4. Ho T, Griffin J. Guillain-Barre Syndrome. Curr Opin Neurol 1999;12(4):389-394.
5. Hartung HP, Kieseier BC, Kiefer R. Progress in Guillain-Barre Syndrome. Curr Opin Neurol 2001;14(5):597-604.
6. Hadden RD, Karch H, Hartung HP, et al. Preceding infections, immune factors, and outcome in Guillain-Barre Syndrome. Neurology 2001;56(6):758-65.

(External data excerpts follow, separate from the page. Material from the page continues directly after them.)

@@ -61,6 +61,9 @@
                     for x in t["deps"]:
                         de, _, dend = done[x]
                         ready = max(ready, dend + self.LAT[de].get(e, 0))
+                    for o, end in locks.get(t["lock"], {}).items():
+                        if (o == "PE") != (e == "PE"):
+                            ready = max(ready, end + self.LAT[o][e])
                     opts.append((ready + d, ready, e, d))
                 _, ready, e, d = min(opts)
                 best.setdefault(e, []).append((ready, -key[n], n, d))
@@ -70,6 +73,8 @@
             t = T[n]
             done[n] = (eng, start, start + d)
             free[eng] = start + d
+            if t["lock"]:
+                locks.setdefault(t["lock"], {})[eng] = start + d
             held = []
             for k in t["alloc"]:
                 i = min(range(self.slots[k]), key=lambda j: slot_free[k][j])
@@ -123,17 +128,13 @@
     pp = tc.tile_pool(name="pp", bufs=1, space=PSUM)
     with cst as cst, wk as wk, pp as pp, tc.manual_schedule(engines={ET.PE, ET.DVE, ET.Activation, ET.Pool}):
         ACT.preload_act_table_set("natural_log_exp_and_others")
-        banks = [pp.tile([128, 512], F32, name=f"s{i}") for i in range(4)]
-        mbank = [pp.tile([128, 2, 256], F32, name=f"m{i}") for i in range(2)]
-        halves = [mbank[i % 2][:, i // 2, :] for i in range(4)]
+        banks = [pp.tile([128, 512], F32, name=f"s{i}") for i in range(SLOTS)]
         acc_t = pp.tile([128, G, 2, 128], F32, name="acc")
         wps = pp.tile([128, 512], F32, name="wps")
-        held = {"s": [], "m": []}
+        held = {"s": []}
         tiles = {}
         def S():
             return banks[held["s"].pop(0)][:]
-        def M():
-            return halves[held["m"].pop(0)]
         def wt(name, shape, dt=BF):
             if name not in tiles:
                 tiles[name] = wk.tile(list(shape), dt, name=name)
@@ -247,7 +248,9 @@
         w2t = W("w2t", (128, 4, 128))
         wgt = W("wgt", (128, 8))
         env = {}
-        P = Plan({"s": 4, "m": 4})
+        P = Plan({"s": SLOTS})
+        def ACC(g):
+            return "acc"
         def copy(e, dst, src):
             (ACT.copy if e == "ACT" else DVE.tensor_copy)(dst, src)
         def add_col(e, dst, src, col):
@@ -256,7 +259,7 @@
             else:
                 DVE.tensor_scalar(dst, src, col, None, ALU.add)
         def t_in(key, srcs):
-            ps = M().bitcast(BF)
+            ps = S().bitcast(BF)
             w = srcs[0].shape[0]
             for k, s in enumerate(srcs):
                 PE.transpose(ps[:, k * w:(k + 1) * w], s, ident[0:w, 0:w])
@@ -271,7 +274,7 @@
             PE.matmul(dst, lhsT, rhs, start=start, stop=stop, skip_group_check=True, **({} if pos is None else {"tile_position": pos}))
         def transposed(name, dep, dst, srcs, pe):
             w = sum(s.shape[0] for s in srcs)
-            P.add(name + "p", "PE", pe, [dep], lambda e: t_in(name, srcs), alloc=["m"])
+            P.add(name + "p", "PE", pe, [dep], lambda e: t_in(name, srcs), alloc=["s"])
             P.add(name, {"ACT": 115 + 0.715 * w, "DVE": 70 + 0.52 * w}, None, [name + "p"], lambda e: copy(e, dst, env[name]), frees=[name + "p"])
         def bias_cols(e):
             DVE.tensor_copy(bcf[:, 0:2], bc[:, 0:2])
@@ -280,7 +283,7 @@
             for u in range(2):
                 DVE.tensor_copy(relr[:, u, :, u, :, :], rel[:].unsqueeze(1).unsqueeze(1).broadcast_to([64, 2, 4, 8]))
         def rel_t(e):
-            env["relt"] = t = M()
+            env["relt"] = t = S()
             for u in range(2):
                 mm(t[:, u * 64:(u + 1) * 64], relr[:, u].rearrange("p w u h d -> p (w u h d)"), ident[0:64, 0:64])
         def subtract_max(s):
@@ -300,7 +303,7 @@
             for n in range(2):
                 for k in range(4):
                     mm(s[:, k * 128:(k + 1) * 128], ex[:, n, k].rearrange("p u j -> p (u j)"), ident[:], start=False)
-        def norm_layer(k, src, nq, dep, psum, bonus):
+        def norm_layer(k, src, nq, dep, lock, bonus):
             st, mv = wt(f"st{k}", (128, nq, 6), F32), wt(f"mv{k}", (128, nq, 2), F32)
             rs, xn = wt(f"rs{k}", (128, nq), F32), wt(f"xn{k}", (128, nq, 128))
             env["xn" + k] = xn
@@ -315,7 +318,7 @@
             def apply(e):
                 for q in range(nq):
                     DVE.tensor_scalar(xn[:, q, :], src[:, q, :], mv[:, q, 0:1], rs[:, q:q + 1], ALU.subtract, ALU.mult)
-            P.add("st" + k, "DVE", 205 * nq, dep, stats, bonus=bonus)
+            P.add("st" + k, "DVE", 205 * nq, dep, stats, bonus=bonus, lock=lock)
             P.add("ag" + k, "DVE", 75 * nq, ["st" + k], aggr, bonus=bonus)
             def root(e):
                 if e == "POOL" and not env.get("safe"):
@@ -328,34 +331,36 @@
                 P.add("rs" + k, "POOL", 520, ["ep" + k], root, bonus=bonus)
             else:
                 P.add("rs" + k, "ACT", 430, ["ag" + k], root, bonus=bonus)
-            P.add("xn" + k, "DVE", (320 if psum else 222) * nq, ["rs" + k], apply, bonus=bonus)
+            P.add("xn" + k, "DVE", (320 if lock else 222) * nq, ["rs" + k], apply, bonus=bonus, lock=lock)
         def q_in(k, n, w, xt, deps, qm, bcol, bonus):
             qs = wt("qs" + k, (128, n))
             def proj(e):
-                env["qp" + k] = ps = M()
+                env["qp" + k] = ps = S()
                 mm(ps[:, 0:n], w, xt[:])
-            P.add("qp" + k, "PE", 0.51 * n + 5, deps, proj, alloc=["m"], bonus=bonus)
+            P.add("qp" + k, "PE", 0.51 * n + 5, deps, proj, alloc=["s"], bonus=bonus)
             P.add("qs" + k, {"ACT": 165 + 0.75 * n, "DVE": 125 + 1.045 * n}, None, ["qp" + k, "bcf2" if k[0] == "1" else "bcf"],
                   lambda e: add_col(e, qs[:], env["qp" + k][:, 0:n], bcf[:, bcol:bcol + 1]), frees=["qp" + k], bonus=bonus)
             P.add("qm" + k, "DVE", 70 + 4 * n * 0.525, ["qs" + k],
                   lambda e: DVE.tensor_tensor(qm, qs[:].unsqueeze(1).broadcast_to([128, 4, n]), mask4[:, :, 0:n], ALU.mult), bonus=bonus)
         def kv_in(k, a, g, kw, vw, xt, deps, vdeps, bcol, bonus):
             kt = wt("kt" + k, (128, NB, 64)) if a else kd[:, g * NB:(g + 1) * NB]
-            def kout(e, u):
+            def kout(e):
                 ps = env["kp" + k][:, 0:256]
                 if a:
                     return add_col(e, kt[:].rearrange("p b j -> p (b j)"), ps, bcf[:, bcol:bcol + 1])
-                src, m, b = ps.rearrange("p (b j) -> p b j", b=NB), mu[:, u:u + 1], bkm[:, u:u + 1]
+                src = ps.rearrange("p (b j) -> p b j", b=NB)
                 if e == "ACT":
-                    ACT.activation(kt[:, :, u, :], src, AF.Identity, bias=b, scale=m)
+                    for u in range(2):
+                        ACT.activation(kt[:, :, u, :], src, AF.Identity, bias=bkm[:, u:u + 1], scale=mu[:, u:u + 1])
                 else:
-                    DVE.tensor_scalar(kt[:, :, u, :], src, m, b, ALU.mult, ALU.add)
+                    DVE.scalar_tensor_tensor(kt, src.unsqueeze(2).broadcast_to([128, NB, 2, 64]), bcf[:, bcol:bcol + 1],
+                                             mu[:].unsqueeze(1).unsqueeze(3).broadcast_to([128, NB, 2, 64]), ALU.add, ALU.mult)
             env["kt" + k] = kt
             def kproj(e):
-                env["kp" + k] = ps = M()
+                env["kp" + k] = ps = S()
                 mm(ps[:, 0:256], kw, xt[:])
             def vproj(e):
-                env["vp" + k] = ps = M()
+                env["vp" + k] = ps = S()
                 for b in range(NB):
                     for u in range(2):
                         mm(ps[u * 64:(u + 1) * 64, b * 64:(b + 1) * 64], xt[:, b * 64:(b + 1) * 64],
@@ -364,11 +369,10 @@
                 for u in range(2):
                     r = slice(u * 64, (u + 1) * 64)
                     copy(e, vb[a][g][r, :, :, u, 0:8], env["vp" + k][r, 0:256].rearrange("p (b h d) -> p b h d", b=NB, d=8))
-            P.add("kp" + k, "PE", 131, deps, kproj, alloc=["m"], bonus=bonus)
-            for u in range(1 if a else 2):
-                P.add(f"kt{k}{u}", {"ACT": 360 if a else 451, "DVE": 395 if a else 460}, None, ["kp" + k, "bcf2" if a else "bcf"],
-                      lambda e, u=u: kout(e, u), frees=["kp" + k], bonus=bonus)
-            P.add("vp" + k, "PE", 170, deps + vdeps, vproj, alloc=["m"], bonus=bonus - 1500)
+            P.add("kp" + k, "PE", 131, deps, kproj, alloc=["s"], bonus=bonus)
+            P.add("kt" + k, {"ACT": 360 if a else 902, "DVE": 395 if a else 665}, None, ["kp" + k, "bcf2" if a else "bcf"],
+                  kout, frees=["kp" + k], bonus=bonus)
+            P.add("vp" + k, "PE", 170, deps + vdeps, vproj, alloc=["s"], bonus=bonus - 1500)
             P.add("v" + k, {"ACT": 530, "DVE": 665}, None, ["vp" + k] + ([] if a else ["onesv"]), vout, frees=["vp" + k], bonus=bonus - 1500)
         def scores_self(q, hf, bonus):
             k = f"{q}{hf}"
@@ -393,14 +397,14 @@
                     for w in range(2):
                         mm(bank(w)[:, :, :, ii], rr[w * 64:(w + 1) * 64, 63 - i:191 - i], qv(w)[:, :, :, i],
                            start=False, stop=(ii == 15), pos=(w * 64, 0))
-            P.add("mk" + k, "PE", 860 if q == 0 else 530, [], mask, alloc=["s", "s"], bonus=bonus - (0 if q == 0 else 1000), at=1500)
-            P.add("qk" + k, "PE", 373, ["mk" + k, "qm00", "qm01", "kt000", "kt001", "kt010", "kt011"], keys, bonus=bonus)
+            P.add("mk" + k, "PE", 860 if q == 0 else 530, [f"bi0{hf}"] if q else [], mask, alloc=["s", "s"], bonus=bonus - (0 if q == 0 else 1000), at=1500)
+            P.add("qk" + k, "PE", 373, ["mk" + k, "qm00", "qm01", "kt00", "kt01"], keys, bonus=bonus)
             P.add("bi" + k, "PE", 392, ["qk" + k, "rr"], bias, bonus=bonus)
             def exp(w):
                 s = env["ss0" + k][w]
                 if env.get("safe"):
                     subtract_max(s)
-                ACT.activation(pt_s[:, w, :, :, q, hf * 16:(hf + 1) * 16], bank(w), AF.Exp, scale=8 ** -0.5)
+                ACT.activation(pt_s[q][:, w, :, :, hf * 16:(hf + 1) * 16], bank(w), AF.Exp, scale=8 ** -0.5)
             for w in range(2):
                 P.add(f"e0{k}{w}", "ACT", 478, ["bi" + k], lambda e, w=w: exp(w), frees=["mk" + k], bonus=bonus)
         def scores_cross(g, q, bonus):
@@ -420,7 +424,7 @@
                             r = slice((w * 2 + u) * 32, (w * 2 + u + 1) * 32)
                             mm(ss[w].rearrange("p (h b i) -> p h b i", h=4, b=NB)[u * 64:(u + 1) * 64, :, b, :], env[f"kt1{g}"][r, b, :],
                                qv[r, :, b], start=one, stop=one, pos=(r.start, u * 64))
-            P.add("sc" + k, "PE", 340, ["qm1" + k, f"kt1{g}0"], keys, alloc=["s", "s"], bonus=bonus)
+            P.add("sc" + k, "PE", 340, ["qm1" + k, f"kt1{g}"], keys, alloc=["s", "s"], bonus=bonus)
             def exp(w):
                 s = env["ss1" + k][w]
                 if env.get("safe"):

7. Allos BM. Campylobacter jejuni infection as a cause of the Guillain-Barre syndrome. Infect Dis Clin North Am 1998;12(1):173-184.
8. Concepcion K. Index of Suspicion. Case 3. Diagnosis: Guillain-Barre Syndrome. Pediatr Rev 2001;22(1):22-31.
9. Graf WD, Katz JS, Eder DN, et al. Outcomes in severe pediatric Guillain-Barre syndrome after immunotherapy or supportive care. Neurology 1999;52(7):1494-1497.
Answers to questions
1. Campylobacter jejuni enteritis.
2. Lack of cellular response (normal WBC count) in the CSF despite an elevated protein level. In the clinical setting of progressive flaccid paralysis, this is diagnostic of Guillain-Barre syndrome.
3. False. Improvement in strength occurs in reverse order (bulbar muscle strength returns first and lower extremity strength returns last).
4. IVIG does not require central venous access and does not decrease blood volume.
5. A child should be intubated if she/he has a rapidly decreasing vital capacity, dyspnea, fatigue, or deterioration of arterial blood gases. Dysphagia, shoulder weakness, and cardiovascular instability are also indications that mechanical ventilation may be necessary.